*Provided entries:*
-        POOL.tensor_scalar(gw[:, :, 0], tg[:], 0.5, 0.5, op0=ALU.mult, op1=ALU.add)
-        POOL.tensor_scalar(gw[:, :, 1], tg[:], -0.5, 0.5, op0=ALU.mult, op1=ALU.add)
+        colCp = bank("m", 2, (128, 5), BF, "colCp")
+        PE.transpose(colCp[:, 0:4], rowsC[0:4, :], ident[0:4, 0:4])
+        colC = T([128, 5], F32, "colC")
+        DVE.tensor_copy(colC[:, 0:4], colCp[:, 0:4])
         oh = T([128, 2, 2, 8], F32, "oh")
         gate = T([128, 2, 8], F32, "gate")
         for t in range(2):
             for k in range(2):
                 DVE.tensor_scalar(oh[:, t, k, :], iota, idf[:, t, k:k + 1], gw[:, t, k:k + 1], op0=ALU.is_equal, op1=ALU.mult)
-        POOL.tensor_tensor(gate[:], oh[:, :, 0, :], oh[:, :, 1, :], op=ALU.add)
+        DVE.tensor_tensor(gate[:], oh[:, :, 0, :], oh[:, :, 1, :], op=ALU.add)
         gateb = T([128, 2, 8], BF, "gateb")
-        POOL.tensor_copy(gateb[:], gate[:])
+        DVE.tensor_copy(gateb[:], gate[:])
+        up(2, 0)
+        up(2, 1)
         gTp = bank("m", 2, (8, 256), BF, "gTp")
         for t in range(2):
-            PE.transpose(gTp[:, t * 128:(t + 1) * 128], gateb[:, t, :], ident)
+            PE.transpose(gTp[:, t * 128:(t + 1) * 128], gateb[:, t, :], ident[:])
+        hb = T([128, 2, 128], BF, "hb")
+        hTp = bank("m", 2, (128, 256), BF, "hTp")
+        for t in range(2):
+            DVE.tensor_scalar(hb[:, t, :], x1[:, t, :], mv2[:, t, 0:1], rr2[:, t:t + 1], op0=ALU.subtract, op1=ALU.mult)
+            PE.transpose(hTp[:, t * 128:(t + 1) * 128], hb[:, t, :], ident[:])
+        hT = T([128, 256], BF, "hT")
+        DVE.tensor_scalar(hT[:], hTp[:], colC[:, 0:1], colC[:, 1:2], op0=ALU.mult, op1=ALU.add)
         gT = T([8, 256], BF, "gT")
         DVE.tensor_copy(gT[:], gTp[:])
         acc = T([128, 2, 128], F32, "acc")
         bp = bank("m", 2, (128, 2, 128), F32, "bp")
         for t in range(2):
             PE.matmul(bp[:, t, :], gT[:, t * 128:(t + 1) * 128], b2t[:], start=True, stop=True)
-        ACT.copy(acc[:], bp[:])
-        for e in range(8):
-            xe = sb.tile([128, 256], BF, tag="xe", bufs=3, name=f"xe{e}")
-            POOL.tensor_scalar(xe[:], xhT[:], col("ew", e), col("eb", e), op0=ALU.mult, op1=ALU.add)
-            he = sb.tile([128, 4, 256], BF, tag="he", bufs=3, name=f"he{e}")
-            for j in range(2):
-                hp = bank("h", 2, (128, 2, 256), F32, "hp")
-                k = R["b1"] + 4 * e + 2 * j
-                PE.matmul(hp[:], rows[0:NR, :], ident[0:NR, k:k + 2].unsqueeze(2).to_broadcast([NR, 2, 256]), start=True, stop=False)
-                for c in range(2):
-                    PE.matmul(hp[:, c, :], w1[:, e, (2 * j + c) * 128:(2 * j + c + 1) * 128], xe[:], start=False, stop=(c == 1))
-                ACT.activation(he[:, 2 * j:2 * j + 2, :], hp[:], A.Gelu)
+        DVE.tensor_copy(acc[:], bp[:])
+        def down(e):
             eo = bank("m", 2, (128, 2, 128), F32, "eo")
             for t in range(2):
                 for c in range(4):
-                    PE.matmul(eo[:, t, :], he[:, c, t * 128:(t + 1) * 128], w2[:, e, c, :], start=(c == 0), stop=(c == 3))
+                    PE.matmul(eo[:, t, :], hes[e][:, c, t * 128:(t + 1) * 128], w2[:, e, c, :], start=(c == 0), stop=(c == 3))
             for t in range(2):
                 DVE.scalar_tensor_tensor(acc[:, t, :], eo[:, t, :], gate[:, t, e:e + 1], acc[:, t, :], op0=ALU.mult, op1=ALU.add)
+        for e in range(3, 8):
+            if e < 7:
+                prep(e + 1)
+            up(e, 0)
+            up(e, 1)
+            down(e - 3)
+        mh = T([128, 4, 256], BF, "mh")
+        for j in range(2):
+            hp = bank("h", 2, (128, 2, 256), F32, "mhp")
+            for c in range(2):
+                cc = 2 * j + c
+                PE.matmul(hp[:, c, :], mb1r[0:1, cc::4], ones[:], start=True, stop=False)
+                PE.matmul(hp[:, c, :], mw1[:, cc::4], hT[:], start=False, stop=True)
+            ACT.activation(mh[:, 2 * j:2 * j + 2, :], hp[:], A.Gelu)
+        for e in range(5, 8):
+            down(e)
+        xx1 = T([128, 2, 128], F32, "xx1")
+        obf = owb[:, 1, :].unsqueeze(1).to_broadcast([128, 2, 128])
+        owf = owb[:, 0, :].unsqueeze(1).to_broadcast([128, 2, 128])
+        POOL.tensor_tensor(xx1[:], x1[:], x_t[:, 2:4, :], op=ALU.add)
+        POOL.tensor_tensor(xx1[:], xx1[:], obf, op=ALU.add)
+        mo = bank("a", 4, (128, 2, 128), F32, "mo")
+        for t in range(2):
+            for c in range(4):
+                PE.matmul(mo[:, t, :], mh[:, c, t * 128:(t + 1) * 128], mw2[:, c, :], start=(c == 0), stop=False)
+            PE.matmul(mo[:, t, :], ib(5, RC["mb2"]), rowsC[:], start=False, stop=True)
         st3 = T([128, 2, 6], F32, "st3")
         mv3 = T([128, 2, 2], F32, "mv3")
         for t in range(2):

*Assignment:*
Count how many of the lines in the material include the word "activation", and state that number without anything else.

*Reply to the exercise:*
2